Из Венеции, месяца Шальвала 16-го дня, 1712 года
ПИСЬМО XXXII. Рика к ***
Как-то раз я пошел посмотреть некий дом, в котором довольно плохо содержится около трехсот человек{245}. Я скоро окончил осмотр, ибо церковь и другие здания не заслуживают особого внимания. Обитатели этого дома были довольно веселы; многие из них играли в карты или в другие, неизвестные мне игры. Когда я выходил, вместе со мною вышел один из этих людей; слыша, что я спрашиваю, как пройти в Марэ, самый отдаленный квартал Парижа, он сказал мне: "Я иду туда и провожу вас; следуйте за мною". Он отлично довел меня, выручил из всех затруднений и ловко оберег от повозок и карет. Мы почти уже дошли, когда мной овладело любопытство. "Добрый друг, - сказал я ему, - не могу ли я узнать, кто вы?" - "Я слепой, сударь", - ответил он. "Как! говорю я. - Вы слепой?! Почему же вы не попросили почтенного человека, игравшего с вами в карты, проводить нас?" - "Он тоже слепой; вот уже четыреста лет, как в том доме, где вы меня встретили, живет триста слепых.

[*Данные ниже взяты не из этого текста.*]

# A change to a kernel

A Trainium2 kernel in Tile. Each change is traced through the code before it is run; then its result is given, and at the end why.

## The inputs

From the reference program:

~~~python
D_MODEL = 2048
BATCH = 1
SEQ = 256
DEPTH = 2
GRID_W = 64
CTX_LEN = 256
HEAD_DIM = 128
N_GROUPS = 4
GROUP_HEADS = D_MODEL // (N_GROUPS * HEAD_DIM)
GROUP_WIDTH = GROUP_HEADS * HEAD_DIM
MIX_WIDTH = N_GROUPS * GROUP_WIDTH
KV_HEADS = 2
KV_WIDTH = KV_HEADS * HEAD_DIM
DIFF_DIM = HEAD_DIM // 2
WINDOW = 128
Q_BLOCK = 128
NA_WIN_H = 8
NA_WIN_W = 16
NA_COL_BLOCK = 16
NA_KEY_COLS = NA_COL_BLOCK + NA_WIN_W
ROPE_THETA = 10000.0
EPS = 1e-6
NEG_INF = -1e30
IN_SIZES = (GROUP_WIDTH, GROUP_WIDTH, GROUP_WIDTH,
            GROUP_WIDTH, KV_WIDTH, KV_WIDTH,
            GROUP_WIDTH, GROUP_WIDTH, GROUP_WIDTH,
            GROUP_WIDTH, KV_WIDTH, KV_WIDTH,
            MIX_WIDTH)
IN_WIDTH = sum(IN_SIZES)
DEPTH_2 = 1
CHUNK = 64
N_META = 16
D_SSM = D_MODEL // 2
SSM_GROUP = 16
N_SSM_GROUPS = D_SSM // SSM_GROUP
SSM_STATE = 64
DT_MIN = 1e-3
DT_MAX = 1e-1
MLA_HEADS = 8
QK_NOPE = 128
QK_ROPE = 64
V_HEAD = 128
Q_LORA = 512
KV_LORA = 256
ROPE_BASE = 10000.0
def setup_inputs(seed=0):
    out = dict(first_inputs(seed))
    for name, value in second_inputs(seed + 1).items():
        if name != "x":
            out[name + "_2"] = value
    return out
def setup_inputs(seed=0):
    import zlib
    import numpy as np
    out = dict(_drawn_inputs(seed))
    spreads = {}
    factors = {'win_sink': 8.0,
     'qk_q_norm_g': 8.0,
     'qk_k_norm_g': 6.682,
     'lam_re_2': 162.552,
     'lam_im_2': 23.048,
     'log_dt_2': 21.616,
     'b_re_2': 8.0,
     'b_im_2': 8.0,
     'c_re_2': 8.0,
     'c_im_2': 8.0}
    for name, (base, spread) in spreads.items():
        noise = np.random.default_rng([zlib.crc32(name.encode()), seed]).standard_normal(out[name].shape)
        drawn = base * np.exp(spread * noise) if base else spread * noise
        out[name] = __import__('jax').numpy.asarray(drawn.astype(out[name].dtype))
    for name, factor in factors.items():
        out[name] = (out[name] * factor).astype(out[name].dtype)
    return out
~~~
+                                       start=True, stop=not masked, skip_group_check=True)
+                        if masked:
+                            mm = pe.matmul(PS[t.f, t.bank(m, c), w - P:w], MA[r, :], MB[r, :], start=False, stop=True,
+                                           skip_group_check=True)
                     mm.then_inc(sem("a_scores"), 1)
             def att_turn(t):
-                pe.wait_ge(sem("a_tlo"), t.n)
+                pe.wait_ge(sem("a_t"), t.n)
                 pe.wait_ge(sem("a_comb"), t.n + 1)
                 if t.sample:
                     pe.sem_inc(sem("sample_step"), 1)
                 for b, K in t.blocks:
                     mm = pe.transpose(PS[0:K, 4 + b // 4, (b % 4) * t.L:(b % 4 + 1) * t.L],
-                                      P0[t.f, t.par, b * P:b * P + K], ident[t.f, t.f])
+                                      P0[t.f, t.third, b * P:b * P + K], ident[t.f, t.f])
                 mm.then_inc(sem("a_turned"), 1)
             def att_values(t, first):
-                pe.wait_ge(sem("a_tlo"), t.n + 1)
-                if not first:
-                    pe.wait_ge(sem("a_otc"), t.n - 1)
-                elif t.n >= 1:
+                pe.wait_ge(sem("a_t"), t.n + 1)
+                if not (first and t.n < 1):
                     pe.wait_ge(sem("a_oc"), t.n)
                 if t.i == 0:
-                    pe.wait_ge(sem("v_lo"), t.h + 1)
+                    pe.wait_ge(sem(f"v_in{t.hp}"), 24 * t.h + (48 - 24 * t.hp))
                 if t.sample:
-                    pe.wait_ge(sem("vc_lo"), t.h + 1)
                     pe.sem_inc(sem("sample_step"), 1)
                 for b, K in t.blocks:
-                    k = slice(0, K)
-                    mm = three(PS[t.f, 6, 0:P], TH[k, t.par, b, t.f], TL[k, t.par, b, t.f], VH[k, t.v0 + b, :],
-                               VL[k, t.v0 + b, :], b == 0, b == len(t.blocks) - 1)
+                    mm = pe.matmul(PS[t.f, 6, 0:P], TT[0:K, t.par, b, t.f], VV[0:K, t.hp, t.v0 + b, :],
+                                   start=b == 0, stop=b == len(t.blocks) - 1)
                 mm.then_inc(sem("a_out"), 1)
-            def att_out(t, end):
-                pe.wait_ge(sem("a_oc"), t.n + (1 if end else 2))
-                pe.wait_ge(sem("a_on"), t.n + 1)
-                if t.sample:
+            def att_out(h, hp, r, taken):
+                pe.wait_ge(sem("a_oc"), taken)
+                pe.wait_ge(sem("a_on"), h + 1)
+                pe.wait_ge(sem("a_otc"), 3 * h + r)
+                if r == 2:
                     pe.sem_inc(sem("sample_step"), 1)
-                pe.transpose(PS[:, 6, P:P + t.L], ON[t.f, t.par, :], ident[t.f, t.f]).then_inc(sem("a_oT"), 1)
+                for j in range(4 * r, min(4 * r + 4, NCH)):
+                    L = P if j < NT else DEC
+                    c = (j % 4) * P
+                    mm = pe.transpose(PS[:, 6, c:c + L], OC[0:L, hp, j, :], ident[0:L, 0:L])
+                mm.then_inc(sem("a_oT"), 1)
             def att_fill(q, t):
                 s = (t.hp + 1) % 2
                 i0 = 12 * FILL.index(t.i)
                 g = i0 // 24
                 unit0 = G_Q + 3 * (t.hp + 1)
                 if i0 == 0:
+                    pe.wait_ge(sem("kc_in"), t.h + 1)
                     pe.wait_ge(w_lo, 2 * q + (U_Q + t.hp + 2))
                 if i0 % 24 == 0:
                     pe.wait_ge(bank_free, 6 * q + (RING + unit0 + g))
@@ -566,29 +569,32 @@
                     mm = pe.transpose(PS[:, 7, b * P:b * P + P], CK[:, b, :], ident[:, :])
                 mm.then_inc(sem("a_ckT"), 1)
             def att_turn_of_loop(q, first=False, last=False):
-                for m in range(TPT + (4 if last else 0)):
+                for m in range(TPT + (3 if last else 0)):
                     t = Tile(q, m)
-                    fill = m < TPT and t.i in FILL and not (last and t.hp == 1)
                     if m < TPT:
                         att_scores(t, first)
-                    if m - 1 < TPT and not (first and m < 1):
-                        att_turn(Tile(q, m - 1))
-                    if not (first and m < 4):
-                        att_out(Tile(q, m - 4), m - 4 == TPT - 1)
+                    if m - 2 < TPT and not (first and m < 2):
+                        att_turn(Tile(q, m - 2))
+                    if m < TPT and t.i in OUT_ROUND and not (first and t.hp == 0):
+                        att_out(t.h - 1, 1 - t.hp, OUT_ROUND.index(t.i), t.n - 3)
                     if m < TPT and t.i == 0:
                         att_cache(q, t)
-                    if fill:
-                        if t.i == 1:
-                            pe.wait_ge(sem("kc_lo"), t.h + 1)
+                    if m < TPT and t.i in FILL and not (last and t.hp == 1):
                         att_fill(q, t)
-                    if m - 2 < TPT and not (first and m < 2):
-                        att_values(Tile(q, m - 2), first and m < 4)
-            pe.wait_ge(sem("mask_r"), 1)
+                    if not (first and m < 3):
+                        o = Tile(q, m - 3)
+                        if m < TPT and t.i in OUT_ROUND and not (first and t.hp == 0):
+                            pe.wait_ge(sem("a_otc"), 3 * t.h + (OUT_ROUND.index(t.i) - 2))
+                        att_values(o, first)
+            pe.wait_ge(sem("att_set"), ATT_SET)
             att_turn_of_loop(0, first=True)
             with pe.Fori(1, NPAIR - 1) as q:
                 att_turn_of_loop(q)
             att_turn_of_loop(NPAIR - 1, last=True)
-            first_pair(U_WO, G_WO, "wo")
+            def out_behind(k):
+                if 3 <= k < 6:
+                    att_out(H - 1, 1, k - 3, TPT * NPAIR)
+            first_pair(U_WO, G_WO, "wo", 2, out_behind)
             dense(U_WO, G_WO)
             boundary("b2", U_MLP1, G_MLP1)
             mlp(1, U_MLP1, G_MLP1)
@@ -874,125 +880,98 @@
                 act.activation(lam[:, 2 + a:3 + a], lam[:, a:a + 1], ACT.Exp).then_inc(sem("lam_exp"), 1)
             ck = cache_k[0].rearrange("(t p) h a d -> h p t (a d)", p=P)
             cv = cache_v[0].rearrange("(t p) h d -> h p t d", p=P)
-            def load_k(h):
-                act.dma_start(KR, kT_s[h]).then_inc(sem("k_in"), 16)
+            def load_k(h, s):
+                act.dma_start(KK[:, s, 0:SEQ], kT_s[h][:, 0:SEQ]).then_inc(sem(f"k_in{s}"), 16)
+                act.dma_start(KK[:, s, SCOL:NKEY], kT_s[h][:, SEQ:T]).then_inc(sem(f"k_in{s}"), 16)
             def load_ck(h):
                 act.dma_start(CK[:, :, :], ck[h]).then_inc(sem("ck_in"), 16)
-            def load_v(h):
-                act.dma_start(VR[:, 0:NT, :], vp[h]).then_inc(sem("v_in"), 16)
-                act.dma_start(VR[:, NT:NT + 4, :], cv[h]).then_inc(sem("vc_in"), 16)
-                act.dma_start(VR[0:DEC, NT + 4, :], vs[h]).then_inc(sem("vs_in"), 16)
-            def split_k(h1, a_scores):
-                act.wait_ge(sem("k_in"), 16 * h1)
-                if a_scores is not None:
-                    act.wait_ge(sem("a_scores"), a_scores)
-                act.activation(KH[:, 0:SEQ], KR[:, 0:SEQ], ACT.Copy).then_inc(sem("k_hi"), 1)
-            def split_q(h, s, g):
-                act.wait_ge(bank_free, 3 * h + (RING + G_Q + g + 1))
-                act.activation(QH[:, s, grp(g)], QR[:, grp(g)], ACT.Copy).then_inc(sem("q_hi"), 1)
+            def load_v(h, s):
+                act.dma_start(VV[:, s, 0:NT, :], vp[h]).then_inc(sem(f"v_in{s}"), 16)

Но мне пора расстаться с вами; вот улица, которую вы спрашивали, а я вмешаюсь в толпу и войду в эту церковь, где, уверяю вас, доставлю людям куда больше беспокойства, чем они мне".
Из Парижа, месяца Шальвала 17-го дня, 1712 года
ПИСЬМО XXXIII. Узбек к Реди в Венецию
В Париже вино благодаря пошлинам, которыми оно обложено, так дорого, словно здесь решили следовать предписаниям священного Алкорана, запрещающего его пить.
Когда я думаю о пагубных последствиях этого напитка, я не могу не считать его самым страшным даром, который природа сделала людям. Ничто так не запятнало жизнь и добрую славу наших монархов, как невоздержность: она самый ядовитый источник их несправедливостей и жестокостей.
Скажу к человеческому стыду: закон запрещает нашим государям употребление вина, а они пьют его в таком излишестве, что теряют человеческий облик. Наоборот, христианским государям пить вино дозволяется, и незаметно, чтобы это побуждало их делать что-либо неподобающее. Человеческий дух - само противоречие. На разгульных пирах люди с бешенством восстают против всяких предписаний, а закон, созданный для того, чтобы сделать нас праведными, часто только усугубляет наши пороки.